Foram longos minutos de silêncio durante todo o jantar, Aglaur tremia sempre que Amanda a fitava com seus estranhos olhos esbranquiçados. Com Calyoth era diferente, ela encarava de volta sem medo. Nos momentos em que a governanta não a observava, ela apenas fitava sua comida no prato de louça e os talheres de prata, meio aérea. Jantava porque seu estômago resmungava de fome, porém não tinha vontade, perdera-a no momento em que vira Amanda.

─ Neliel, poderia levar minha sobremesa até meu quarto, por favor? – pediu Calyoth ao terminar de jantar e se levantou.

Neliel anuiu e Amanda apenas a observou novamente.

─ Espere, Caly, não me deixe aqui sozinha – disse Aglaur. Ela se levantou correndo e foi até a irmã, que já se dirigia para a porta. – Eu não quero nada não, Neliel.

─ Você me parece cansada demais para quem passou o dia inteiro no quarto sem fazer nada e um tanto avoada – comentou Amanda.

Calyoth parou no limiar da pesada porta dupla de carvalho, de costas a Amanda, quando esta começou a falar. Aglaur parou poucos centímetros da irmã, seus olhos inquietos olhavam de uma para a outra constantemente, uma aflição percorreu por todo seu corpo magrelo e a faz estremecer.

─ Engano seu, apenas estou cansada dessa sua cara feia e do ar contaminado com sua presença.

─ Sua mãe nunca te ensinou a ter educação?

─ Claro, ela levanta todos os dias de seu túmulo só para me ensinar – ironizou.

Após terminar de falar, ela cruzou a porta que a levava para o corredor e se encaminhou para seu quarto, no segundo andar, seguida por sua irmã mais nova. A governanta empurrou sua cadeira um pouco para trás enquanto girou seu corpo em direção à porta em que as duas passaram, uma raiva descontrolada tomava posse de seu corpo.

─ Volte aqui, mocinha, eu não terminei de falar com você – berrou.

─ Mas eu já – respondeu aos berros enquanto subia as escadas.

Aglaur agarrou o braço de Caly, assustada.

─ Está tudo bem em a afrontarmos desse jeito? – perguntou fitando os olhos lilases de sua irmã mais velha. – Ela me dá arrepios.

─ Do que é que você tem medo, irmã?

─ Sei lá... Talvez seja aqueles olhos de defuntos ou a presença imponente dela... Eu não sei, só sei que me dá arrepios. Ela é perigosa, mana.

Calyoth parou de anda, virou-se para a irmã e lhe afagou a cabeça, então voltou a falar em tom sereno.

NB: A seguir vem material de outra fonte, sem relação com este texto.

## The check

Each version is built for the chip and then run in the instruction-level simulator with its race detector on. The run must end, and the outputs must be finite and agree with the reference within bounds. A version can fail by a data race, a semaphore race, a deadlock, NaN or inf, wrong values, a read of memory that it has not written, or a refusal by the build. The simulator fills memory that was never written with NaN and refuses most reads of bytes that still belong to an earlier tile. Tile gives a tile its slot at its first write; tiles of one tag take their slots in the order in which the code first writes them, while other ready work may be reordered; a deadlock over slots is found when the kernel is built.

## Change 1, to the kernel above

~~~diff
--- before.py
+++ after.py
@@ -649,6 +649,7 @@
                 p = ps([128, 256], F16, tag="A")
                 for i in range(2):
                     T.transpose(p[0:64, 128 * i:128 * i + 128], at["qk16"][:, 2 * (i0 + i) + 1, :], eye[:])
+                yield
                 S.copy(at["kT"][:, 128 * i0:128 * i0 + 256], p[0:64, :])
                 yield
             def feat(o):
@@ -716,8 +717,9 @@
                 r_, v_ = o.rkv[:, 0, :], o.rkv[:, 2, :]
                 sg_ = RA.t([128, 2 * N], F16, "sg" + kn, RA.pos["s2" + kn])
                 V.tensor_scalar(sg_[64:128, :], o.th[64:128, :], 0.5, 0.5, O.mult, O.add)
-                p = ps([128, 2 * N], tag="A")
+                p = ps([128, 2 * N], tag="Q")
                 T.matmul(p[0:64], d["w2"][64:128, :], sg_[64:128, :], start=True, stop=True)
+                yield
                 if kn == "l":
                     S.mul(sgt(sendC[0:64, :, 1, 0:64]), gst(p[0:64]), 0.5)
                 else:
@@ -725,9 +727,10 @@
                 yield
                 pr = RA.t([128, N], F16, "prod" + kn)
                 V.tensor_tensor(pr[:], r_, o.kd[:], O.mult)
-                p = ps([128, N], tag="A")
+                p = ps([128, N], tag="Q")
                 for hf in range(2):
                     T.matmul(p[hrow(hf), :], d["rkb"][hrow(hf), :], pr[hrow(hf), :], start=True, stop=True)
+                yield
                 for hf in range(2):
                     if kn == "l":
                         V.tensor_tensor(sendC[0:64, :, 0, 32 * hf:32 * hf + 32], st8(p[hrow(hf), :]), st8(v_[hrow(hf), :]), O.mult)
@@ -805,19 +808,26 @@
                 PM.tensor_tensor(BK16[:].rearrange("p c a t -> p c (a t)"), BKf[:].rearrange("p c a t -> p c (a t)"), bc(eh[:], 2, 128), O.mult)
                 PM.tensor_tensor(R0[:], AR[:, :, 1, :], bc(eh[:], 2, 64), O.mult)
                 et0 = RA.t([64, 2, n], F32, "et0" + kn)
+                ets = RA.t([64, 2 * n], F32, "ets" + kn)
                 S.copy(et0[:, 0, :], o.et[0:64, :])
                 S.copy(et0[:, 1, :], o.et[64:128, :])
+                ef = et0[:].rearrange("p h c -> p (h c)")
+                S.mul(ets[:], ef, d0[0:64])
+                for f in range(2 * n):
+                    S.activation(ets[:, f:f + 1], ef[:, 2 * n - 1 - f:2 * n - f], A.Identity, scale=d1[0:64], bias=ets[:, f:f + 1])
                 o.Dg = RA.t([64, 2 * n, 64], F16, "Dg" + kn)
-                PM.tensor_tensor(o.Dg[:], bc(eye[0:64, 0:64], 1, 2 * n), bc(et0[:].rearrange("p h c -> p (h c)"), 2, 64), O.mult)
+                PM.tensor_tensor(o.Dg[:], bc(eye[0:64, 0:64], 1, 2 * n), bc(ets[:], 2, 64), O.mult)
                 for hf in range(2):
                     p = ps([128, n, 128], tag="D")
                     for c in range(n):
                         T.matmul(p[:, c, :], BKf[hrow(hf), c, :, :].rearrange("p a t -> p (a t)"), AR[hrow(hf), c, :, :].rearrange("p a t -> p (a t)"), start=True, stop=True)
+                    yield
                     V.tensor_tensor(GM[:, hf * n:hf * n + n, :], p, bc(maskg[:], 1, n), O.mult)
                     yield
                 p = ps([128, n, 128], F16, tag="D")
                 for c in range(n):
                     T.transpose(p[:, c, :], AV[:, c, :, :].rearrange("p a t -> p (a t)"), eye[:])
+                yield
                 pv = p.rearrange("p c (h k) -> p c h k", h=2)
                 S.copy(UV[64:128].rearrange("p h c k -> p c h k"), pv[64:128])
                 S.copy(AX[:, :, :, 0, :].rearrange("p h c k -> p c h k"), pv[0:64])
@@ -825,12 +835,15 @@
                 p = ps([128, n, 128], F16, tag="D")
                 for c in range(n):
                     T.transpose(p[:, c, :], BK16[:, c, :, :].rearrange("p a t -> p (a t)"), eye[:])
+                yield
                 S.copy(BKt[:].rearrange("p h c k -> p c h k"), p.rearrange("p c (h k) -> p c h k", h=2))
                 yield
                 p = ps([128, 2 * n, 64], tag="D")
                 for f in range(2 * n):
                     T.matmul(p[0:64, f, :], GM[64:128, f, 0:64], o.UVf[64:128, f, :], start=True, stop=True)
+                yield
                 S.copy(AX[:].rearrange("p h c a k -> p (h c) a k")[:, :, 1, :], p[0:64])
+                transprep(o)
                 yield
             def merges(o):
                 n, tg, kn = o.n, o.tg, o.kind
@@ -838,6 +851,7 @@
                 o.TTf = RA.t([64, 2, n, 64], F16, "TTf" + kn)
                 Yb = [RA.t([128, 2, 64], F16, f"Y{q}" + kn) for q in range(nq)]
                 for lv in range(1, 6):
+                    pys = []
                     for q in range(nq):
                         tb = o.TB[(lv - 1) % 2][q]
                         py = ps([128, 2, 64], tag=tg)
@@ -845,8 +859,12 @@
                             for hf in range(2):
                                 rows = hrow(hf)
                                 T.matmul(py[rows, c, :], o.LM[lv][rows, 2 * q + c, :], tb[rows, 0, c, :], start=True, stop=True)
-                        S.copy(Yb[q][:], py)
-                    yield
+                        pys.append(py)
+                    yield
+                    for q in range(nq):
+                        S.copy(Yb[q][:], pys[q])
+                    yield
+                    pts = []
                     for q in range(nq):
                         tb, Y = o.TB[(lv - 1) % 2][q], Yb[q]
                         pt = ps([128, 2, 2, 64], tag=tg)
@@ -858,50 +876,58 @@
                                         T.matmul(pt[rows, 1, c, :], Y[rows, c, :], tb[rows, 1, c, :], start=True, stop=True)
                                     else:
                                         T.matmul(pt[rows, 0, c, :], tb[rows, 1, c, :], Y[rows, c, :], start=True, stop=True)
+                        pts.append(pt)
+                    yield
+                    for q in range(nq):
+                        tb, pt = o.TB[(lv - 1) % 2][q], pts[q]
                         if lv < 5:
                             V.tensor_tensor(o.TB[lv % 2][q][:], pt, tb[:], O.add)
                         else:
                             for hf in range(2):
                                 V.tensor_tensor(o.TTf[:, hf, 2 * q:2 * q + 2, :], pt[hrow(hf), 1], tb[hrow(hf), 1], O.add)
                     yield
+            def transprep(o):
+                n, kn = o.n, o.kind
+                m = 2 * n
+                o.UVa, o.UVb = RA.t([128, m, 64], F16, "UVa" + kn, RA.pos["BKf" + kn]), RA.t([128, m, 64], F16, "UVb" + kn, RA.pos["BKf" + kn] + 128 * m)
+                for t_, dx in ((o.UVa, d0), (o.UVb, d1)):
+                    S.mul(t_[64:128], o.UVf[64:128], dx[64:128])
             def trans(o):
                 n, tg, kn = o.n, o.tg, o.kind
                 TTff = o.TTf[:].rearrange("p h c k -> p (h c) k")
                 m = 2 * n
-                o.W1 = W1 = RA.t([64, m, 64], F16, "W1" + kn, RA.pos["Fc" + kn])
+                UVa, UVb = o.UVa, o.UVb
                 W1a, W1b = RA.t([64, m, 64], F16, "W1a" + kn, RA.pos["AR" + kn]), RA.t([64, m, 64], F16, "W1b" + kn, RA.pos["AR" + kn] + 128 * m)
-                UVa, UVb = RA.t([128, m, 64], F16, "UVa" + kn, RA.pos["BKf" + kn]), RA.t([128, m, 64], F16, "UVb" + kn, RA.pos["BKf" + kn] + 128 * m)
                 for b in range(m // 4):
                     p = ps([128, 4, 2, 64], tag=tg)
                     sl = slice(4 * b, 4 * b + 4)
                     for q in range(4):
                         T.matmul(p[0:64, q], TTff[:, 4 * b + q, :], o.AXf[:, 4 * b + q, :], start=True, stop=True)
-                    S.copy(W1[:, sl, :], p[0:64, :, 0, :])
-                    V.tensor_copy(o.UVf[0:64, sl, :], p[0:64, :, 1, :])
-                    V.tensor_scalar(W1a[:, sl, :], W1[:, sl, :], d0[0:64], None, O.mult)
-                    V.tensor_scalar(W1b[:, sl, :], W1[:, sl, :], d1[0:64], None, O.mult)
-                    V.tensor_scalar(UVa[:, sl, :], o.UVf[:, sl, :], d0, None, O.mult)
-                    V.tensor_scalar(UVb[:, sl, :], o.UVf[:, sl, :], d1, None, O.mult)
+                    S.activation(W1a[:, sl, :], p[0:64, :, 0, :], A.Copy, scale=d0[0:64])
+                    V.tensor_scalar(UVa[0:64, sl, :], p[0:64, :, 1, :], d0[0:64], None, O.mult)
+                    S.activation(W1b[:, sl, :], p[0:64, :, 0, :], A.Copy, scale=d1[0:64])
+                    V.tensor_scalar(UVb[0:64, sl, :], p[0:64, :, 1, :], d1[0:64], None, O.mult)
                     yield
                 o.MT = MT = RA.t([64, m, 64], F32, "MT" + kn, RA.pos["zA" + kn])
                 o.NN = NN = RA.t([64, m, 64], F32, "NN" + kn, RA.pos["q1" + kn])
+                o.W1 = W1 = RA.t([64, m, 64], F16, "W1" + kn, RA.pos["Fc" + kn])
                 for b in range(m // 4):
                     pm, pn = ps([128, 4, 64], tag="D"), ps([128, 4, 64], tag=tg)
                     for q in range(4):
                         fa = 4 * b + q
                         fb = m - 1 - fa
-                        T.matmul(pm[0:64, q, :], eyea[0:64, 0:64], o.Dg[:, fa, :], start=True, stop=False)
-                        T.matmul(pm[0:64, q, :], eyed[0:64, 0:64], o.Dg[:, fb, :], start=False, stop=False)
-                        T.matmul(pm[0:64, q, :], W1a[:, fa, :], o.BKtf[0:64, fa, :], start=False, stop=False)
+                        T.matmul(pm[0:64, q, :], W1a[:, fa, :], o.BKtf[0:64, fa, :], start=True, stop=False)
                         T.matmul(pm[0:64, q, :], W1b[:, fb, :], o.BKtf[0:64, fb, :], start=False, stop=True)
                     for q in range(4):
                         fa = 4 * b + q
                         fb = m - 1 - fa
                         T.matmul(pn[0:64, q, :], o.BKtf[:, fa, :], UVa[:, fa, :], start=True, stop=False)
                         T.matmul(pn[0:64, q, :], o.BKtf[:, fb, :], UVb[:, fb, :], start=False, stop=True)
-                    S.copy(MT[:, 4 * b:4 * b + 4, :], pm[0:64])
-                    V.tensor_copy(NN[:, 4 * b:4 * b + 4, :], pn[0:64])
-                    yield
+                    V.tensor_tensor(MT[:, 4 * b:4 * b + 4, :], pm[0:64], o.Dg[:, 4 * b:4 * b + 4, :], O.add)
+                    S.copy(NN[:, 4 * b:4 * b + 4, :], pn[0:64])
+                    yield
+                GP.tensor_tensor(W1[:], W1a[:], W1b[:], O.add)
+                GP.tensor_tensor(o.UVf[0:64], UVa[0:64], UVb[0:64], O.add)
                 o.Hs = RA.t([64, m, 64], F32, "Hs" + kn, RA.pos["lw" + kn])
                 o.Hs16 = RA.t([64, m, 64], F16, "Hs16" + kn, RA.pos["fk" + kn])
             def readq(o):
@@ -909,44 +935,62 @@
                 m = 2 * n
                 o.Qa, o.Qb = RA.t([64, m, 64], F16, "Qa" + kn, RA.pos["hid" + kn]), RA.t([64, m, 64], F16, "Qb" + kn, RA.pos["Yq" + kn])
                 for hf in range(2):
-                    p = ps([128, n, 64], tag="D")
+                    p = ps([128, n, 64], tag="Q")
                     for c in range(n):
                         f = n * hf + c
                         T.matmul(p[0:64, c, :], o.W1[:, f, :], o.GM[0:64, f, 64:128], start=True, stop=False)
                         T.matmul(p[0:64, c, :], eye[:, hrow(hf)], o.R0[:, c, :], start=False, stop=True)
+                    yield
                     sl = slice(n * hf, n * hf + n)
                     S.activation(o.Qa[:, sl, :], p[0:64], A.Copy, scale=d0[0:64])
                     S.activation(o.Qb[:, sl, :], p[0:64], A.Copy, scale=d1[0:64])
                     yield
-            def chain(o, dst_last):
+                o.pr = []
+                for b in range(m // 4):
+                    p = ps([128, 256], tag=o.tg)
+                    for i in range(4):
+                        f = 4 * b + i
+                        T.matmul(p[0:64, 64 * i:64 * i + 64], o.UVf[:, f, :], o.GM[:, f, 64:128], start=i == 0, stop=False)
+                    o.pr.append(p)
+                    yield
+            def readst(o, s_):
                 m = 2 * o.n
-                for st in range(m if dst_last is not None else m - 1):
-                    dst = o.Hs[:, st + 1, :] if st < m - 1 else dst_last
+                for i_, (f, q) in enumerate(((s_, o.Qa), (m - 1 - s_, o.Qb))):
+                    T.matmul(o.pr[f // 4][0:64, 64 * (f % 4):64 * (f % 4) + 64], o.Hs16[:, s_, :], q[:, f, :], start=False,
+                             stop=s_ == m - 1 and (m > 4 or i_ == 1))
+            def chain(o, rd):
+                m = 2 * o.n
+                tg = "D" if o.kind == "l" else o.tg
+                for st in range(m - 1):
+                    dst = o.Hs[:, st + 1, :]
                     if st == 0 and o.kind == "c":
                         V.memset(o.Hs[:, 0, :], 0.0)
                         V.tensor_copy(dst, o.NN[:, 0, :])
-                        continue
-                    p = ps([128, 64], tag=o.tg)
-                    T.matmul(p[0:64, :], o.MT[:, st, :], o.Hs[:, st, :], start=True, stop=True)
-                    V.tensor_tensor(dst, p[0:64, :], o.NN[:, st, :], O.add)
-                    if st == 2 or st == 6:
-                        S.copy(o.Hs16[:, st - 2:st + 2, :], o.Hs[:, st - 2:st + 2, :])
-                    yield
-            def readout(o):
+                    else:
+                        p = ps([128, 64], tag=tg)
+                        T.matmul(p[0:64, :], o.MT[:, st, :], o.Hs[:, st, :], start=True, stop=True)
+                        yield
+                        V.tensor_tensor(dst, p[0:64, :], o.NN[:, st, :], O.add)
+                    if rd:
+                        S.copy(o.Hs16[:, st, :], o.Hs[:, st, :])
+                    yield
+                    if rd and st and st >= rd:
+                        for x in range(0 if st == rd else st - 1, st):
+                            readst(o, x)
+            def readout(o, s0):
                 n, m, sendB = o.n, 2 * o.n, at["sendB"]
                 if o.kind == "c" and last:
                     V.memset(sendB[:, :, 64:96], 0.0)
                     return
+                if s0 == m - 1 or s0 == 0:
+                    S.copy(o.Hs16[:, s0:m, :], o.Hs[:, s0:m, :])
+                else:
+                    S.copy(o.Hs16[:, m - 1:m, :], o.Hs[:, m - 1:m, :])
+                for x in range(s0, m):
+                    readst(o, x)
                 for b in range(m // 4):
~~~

─ Ela não pode nos fazer nada, ninguém pode, são ordens expressas do rei. Não se preocupe, sua bobinha, enquanto estivermos nesta casa e não fizermos nada de errado, nenhum deles poderá nos fazer nada de mal.

─ Mas...

Antes que Aglaur pudesse continuar sua frase, Calyoth a silenciou colocando seus dedos na boca dela. Ela a olhou com ternura por alguns instantes antes de lhe acalmar com ternas palavras.

─ Quando mamãe te entregou a mim, você era apenas um bebê de poucos meses e eu não mais do que uma criança, mas percebi em seu olhar melancólico que eu nunca a veria novamente e que você cresceria sem jamais conhecer nossa mãe. Naquele momento eu entendi que a responsabilidade de te criar seria minha, por isso prometi a ela que nunca deixaria nada de ruim acontecer a você nem ninguém te machucar. Você é tudo o que me resta, minha única família, eu não permitirei que se vá também, tampouco que alguém fira minha amada irmãzinha. Então não tenha medo, eu sempre estarei ao seu lado, aconteça o que acontecer.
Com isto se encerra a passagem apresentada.